__What needs to be done__.
Could you set down exactly the lines in the records below between the line holding "line 891, in" and the line holding "line 869, in", inclusive?

Start of Entries shown

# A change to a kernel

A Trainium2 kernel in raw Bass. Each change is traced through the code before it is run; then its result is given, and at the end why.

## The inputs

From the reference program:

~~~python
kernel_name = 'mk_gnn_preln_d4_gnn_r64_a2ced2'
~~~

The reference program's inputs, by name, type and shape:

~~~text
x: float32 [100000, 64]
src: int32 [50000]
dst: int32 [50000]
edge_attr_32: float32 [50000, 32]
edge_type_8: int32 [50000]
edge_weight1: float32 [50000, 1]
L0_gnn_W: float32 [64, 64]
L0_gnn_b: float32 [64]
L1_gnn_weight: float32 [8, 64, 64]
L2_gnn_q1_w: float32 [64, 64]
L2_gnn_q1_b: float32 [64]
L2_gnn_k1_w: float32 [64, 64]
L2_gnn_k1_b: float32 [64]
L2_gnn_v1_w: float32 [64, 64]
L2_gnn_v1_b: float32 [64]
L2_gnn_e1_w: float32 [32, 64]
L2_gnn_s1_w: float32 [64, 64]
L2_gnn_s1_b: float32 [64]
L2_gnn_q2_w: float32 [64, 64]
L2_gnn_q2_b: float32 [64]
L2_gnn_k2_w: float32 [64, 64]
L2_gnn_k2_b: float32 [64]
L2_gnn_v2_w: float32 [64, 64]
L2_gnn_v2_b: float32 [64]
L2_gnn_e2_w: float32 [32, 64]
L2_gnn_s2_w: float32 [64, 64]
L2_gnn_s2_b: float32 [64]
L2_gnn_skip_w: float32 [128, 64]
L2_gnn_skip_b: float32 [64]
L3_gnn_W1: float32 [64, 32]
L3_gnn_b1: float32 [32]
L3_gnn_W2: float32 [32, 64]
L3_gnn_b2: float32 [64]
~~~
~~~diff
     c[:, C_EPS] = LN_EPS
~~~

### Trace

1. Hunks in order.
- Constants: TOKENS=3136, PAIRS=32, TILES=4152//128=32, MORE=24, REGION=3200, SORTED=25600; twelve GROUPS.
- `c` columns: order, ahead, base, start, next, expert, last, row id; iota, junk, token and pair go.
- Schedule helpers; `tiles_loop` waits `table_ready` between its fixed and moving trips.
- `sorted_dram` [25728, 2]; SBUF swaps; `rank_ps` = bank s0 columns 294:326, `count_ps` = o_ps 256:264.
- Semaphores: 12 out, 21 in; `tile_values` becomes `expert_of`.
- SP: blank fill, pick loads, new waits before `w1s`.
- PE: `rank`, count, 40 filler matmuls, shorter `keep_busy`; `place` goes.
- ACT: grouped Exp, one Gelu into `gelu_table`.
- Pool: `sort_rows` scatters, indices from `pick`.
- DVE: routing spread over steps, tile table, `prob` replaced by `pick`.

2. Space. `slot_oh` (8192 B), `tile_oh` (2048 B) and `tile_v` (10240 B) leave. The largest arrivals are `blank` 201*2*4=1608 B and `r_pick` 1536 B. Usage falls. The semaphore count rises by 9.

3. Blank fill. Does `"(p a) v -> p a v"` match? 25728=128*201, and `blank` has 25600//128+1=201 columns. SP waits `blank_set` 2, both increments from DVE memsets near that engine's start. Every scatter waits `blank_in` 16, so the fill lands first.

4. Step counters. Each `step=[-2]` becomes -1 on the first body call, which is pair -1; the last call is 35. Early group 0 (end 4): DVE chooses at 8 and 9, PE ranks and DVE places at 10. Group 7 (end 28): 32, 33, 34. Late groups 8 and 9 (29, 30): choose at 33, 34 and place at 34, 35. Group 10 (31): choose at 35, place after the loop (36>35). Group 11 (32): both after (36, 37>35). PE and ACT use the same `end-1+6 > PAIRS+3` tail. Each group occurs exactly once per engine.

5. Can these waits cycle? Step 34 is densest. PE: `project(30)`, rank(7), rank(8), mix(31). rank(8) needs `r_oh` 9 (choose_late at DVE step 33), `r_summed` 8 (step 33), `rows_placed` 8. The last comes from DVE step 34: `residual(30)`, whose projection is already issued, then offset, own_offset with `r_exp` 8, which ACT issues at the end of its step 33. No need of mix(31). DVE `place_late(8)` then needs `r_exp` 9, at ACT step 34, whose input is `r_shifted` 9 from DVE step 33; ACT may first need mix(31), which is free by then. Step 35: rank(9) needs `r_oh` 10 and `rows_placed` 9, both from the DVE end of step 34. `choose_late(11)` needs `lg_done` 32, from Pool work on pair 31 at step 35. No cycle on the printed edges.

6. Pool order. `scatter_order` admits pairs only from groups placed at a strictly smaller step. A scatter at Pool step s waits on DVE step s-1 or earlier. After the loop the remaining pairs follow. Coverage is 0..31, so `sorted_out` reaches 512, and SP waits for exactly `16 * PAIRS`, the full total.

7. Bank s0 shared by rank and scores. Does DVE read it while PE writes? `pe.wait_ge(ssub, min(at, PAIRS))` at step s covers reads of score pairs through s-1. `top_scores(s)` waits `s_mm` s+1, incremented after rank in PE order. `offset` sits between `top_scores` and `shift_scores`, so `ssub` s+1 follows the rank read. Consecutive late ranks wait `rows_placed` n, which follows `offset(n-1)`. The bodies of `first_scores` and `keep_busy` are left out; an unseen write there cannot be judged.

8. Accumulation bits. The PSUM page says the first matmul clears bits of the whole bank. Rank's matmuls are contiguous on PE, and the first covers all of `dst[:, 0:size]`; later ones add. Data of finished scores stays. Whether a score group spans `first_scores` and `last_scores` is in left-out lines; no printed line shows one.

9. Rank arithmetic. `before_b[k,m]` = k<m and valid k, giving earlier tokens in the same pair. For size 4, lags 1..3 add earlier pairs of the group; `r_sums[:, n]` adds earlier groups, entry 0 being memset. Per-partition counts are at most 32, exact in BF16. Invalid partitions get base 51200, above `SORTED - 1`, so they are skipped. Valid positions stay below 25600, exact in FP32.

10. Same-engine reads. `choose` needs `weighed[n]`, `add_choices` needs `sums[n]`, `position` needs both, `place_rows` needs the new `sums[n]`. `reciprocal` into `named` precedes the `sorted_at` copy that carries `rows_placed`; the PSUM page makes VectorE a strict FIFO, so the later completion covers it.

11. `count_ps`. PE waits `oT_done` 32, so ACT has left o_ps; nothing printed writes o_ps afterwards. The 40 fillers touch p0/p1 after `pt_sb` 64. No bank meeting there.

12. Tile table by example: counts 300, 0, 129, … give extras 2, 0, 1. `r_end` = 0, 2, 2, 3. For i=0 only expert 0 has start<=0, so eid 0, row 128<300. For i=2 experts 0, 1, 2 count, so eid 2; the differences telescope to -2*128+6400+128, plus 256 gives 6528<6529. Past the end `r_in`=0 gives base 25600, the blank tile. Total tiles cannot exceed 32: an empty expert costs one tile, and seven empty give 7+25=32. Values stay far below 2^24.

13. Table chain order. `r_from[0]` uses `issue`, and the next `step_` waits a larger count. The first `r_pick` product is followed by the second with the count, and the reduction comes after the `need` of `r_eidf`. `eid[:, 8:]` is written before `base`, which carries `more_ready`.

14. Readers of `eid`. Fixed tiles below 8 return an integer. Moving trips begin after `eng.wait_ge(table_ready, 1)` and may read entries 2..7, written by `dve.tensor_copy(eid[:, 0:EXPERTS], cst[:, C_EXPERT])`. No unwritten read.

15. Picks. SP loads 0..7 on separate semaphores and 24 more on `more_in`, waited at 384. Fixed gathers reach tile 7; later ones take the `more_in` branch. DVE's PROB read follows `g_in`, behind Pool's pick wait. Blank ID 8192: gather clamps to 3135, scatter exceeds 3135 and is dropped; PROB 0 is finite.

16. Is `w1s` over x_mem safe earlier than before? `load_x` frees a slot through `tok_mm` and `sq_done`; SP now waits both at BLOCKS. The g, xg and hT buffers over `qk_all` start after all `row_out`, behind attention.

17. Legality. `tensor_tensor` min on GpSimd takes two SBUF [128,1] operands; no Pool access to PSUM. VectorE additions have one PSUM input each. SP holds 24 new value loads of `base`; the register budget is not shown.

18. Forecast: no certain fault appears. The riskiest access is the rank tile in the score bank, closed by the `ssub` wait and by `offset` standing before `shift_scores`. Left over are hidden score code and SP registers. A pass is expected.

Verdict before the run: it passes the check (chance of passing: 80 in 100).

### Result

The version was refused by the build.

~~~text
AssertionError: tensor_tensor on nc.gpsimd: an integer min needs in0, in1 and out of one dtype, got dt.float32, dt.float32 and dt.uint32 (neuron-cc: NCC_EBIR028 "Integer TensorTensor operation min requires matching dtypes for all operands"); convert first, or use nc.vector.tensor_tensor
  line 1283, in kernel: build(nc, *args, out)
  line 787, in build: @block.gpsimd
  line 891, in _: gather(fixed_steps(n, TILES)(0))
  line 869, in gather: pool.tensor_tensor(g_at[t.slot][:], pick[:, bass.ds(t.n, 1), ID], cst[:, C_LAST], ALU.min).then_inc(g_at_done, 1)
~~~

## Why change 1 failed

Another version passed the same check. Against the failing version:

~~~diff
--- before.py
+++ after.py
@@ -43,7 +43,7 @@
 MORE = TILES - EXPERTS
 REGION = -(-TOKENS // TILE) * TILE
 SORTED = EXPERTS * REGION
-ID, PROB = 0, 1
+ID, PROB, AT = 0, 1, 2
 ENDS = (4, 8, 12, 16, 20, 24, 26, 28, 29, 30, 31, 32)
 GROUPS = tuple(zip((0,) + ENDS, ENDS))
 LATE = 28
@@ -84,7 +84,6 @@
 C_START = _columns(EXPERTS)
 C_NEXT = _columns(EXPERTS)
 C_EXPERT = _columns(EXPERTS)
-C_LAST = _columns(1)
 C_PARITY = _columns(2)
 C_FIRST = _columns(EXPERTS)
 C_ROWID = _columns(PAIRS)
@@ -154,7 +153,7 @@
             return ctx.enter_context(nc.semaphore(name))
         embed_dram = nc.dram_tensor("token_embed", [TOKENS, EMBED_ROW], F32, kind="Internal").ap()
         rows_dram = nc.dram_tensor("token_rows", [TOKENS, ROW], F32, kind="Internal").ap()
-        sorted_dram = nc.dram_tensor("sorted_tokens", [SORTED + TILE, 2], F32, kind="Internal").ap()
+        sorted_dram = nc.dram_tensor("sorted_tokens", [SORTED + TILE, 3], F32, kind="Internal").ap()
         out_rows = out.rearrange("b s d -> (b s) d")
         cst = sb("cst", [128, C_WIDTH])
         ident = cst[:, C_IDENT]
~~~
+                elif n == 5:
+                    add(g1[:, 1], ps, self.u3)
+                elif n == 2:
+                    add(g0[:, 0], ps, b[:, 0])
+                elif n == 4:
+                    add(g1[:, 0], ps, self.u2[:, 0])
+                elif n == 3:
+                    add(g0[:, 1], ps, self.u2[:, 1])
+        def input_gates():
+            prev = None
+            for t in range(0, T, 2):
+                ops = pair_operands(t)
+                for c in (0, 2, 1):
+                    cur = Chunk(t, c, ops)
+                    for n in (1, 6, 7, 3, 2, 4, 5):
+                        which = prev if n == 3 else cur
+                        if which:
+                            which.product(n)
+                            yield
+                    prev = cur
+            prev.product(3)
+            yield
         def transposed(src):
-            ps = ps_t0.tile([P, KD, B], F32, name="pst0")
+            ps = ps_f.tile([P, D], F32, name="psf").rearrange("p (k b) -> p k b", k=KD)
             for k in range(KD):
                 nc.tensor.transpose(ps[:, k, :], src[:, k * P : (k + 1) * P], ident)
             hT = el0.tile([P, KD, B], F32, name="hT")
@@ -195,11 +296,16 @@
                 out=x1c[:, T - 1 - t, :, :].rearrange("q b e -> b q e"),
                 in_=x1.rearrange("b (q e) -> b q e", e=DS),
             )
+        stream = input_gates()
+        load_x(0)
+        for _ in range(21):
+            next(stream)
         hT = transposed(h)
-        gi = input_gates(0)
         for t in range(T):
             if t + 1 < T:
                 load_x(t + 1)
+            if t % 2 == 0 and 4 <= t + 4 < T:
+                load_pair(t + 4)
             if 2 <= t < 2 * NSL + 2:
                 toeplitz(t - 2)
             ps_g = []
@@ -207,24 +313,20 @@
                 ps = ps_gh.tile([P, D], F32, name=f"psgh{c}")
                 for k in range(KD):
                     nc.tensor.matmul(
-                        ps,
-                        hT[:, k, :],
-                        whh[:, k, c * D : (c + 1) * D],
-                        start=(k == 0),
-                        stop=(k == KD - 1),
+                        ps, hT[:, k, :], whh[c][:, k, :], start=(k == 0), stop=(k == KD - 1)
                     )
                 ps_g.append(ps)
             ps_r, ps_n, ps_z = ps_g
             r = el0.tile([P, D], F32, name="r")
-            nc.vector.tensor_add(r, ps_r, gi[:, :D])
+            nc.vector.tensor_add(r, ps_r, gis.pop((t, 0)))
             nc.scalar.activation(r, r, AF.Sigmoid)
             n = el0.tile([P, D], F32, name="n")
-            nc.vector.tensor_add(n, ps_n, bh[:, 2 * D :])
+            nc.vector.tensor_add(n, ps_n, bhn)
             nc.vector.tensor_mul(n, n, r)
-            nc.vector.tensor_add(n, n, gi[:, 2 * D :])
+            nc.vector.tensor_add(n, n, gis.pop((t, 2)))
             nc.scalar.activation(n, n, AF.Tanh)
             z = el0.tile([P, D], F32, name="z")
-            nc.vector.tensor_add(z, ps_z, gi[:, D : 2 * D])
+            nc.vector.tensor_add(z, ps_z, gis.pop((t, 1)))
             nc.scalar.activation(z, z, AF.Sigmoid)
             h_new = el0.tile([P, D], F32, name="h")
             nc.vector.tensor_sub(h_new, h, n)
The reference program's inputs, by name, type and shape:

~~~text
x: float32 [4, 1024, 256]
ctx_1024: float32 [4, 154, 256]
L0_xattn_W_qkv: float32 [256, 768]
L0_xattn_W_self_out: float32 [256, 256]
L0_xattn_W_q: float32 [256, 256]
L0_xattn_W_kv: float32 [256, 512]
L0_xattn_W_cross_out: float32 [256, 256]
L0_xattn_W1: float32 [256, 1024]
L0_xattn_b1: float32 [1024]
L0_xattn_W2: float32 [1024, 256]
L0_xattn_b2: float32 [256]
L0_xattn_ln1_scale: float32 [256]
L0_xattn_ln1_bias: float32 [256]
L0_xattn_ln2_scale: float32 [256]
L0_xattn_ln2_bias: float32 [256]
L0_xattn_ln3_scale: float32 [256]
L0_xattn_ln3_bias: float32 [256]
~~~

End of Entries shown

__Exercise output__.
  line 891, in _: gather(fixed_steps(n, TILES)(0))
  line 869, in gather: pool.tensor_tensor(g_at[t.slot][:], pick[:, bass.ds(t.n, 1), ID], cst[:, C_LAST], ALU.min).then_inc(g_at_done, 1)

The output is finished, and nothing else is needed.